A minimal complier probably only has to take ASCII because thats what many common editors use. These editors may not be ideal for working with Java and nowhere near a full IDE, but are often adequate to tweak one source file.

Java seems to have attempted to set the bar higher and handle UTF character sets but they also left that ASCII 'bailout' option in place. I'm sure there are notes from some committee meeting that explain why.

Freiheit
+3  A: 

ASCII for source files is because at the time it wasn't considered reasonable to expect people to have text editors with full Unicode support. Things have improved since, but they still aren't perfect. The whole \uXXXX thing in Jave is essentially Java's equivalent to C's trigraphs. (When C was created, some keyboards didn't have curly braces, so you had to use trigraphs!)

At the time Java was created, the class file format used UTF-8 and the runtime used UCS-2. Unicode had less than 64k codepoints, so 16 bits was enough. Later, when additional "planes" were added to Unicode, UCS-2 was replaced with the (pretty much) compatible UTF-16, and UTF-8 was replaced with CESU-8 (hence "Compatibility Encoding Scheme...").

In the class file format they wanted to use UTF-8 to save space. The design of the class file format (including the JVM instruction set) was heavily geared towards compactness.

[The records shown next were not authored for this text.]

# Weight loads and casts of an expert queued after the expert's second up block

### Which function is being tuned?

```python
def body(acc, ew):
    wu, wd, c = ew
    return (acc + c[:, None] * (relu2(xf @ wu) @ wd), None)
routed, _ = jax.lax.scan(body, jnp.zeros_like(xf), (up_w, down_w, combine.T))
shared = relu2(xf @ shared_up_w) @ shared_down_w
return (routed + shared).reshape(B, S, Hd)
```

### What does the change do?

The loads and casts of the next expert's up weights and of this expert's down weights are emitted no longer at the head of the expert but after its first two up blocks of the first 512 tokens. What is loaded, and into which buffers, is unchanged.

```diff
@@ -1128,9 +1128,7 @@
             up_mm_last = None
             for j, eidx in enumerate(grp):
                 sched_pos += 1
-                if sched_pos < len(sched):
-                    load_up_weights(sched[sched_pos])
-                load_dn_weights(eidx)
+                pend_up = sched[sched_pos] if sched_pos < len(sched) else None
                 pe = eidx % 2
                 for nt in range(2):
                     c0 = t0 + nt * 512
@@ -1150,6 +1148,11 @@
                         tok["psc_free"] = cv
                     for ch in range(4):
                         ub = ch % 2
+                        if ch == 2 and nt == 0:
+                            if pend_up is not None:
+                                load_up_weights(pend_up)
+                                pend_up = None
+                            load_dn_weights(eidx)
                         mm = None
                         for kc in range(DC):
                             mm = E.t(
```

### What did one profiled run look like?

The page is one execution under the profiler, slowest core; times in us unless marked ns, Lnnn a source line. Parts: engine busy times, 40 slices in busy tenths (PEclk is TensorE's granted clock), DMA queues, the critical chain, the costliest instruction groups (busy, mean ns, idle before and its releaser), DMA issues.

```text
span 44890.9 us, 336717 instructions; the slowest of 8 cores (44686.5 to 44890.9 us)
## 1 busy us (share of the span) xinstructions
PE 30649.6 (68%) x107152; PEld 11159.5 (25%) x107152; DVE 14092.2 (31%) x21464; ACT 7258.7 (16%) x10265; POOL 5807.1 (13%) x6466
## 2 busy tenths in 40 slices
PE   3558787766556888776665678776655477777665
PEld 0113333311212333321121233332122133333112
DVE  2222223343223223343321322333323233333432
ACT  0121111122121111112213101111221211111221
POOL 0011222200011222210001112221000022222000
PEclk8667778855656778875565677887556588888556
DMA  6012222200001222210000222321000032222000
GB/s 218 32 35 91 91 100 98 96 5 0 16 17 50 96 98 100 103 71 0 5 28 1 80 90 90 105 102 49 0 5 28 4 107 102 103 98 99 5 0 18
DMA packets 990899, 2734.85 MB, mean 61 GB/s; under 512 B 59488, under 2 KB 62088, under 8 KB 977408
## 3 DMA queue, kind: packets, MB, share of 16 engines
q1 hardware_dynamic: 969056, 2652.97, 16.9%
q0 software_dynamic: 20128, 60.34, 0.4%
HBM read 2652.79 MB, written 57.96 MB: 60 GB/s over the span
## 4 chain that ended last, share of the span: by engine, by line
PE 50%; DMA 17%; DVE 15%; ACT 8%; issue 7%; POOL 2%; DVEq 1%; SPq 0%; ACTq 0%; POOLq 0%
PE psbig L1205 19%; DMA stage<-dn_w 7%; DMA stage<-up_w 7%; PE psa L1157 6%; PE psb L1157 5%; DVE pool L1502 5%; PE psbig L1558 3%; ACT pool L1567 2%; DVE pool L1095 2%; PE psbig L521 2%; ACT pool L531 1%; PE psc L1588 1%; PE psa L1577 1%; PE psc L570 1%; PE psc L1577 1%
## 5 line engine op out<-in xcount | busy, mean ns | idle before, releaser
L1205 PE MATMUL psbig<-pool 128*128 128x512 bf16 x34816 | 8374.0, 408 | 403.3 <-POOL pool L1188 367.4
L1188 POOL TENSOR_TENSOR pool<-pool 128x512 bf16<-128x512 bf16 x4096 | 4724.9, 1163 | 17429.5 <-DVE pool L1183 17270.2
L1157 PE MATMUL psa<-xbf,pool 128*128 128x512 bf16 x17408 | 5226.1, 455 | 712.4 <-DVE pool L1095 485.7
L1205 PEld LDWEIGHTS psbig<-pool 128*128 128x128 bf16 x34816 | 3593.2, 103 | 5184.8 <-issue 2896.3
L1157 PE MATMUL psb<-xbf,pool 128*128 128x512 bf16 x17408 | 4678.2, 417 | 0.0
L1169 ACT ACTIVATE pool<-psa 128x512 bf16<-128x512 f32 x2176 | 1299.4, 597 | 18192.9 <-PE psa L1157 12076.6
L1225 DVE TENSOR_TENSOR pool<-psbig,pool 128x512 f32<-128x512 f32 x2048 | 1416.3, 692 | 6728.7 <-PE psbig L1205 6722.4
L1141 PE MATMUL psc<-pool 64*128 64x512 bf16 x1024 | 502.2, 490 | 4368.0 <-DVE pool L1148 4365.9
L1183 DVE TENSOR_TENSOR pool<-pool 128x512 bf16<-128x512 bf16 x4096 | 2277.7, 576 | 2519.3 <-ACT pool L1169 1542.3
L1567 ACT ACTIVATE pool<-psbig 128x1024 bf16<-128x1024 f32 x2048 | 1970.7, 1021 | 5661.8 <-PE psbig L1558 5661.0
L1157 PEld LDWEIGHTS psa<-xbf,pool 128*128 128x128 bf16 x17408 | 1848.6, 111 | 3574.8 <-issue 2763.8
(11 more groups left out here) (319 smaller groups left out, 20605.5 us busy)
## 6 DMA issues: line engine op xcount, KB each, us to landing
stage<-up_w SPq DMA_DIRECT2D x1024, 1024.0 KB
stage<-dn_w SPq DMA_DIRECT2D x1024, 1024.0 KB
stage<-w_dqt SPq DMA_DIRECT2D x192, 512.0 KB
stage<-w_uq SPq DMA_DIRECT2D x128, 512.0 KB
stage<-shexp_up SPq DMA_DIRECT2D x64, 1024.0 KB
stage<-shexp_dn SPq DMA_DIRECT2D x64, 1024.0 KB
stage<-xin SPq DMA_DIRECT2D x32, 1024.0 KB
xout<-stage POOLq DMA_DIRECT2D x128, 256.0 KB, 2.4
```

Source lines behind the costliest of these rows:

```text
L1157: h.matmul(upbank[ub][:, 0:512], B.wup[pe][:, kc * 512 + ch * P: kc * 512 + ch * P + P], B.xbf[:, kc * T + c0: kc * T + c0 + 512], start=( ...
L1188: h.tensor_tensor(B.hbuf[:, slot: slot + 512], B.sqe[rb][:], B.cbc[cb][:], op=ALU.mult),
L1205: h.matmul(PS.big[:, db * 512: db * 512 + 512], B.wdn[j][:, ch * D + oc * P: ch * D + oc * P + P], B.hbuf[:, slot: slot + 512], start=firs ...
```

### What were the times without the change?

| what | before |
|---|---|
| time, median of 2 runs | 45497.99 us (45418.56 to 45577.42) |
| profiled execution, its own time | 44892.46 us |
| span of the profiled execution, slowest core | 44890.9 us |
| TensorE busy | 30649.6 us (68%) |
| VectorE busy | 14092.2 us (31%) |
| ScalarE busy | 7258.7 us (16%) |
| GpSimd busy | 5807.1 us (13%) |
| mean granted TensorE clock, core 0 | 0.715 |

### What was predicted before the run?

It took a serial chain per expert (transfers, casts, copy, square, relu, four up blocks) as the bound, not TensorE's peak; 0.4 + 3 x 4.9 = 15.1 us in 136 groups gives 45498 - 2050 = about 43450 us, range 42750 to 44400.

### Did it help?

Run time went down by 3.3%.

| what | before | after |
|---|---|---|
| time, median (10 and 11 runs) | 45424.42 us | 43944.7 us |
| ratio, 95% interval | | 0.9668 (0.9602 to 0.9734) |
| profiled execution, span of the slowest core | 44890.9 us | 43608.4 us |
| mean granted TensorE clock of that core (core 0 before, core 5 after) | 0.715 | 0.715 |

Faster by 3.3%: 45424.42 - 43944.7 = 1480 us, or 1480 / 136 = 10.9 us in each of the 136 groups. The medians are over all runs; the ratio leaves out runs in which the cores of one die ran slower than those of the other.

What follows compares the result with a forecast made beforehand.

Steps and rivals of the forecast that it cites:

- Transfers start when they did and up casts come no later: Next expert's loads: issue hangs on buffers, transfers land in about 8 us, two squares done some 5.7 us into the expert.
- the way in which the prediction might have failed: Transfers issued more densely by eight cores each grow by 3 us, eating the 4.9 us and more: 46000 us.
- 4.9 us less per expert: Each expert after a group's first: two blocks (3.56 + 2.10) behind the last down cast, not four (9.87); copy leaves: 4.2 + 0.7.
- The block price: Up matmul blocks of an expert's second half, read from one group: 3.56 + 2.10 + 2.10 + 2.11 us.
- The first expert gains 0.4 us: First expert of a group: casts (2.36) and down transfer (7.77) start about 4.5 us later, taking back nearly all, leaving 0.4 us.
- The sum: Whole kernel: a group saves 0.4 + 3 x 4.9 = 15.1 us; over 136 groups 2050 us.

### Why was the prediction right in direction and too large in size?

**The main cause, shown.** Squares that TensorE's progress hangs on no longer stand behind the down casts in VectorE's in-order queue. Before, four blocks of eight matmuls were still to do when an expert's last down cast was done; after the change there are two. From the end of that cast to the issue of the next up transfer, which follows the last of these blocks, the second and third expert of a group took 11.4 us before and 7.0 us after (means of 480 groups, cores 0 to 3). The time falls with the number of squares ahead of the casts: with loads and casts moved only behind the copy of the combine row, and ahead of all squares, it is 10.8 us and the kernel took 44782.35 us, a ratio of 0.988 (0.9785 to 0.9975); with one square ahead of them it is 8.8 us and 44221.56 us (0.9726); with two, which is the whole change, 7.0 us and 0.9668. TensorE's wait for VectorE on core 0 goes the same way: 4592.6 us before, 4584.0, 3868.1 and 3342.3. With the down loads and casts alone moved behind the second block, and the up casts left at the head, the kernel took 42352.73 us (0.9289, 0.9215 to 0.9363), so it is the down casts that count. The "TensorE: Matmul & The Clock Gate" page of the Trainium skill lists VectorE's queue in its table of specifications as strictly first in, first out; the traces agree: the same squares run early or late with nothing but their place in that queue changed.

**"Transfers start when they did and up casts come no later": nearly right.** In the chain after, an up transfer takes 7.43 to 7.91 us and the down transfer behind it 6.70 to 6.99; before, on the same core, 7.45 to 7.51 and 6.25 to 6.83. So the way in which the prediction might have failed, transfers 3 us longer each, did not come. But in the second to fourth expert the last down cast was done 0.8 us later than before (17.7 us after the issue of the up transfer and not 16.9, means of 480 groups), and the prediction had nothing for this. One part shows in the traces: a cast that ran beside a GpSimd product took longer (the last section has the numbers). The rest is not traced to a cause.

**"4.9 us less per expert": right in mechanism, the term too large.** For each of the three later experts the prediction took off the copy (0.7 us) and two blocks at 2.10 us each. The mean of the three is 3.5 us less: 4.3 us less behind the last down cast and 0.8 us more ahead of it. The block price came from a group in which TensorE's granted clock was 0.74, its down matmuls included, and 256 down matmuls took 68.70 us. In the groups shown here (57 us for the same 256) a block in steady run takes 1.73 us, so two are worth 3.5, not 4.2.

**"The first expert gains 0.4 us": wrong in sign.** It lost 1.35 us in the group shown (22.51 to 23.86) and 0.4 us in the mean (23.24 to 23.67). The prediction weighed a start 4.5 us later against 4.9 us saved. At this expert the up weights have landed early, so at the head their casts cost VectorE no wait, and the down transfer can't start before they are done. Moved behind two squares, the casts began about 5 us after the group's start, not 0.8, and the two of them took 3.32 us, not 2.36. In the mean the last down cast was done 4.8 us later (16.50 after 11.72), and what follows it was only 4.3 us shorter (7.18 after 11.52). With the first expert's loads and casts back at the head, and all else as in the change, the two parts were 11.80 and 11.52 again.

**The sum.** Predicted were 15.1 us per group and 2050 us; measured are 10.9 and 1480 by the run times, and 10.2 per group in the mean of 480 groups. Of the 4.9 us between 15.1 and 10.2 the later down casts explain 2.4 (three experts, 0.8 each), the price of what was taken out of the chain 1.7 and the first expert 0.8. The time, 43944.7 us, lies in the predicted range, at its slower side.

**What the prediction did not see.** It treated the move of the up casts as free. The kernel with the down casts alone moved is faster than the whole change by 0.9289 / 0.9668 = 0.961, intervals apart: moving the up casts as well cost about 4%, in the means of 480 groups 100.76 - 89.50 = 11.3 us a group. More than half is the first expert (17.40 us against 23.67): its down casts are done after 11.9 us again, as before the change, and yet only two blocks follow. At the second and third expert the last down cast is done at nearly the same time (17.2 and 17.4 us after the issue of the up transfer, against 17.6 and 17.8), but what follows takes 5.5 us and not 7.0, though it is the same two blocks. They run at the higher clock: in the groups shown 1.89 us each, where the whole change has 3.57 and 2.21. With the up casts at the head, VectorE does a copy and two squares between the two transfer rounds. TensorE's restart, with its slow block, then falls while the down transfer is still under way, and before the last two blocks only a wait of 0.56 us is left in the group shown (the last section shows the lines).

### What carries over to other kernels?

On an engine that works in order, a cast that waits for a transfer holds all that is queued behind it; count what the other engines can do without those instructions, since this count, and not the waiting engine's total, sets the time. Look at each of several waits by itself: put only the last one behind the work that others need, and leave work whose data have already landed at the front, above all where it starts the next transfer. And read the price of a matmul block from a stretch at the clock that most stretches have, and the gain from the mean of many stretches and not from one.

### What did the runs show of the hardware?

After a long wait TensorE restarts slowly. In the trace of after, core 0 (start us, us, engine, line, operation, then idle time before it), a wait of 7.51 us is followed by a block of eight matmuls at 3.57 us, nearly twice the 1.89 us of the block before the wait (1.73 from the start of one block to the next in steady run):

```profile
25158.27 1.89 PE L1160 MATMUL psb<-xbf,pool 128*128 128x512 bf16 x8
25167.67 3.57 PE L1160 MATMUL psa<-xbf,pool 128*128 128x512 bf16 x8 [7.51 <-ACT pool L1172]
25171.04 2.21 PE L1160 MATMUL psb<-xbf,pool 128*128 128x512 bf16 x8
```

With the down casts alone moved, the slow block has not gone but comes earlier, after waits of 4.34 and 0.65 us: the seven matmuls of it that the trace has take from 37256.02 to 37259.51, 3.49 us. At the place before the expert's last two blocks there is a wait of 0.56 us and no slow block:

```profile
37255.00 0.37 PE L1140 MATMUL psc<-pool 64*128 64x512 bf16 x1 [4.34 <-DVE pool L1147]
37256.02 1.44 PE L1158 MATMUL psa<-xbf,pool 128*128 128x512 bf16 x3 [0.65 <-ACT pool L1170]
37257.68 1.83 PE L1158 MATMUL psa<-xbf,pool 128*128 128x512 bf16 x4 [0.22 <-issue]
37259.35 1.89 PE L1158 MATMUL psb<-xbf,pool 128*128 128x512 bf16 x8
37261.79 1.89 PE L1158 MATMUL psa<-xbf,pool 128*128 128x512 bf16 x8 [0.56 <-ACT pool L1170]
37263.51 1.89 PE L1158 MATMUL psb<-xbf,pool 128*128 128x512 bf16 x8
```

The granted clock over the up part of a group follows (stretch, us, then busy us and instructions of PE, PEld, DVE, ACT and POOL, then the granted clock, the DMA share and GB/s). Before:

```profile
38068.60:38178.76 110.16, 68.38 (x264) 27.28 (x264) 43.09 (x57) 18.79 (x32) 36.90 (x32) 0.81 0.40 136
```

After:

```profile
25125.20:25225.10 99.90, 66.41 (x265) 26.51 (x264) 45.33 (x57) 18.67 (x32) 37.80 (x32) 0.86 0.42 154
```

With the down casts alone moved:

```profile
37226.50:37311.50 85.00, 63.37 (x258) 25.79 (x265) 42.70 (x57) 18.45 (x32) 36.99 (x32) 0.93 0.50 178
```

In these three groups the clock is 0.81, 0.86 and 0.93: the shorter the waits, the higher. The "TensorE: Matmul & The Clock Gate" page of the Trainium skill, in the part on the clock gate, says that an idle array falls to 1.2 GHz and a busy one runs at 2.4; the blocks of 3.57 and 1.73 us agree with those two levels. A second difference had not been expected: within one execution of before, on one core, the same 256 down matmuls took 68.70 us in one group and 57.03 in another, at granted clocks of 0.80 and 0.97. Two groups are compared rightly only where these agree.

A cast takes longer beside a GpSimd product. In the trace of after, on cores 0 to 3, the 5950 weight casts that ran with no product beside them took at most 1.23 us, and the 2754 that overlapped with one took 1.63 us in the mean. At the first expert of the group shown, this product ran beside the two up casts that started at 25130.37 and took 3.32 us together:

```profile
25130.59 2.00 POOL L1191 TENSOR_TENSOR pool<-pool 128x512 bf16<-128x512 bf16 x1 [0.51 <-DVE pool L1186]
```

In the runtime they wanted to use UCS-2 because it was felt that saving space was less important than being able to avoid the need to deal with variable-width characters. Unfortunately, this kind of backfired now that it's UTF-16, because a codepoint can now take multiple "chars", and worse, the "char" datatype is now sort of misnamed (it no longer corresponds to a character, in general, but instead corresponds to a UTF-16 code-unit).

Laurence Gonsalves
C and C++ on Windows have an even worse naming convention: Not only does `char` not correspond to a character, but `wchar_t` doesn't either!
dan04
A character is a abstract concept that cannot be represented using an integral data type. A `wchar_t` on Windows or a `char` in Java is a UTF-16 code unit.
Philipp
@Phillip: Why do you say a character cannot be represented with an integral datatype? I assume you're alluding to the existence of composite characters. While that would make it harder to represent characters with an integral type, so long as the set of characters is countable, you can represent characters with an integral datatype. But my point was just that it would be much nicer if char/Character actually corresponded to "Unicode codepoint" rather than the even more confusing/arbitrary "UTF-16 code unit".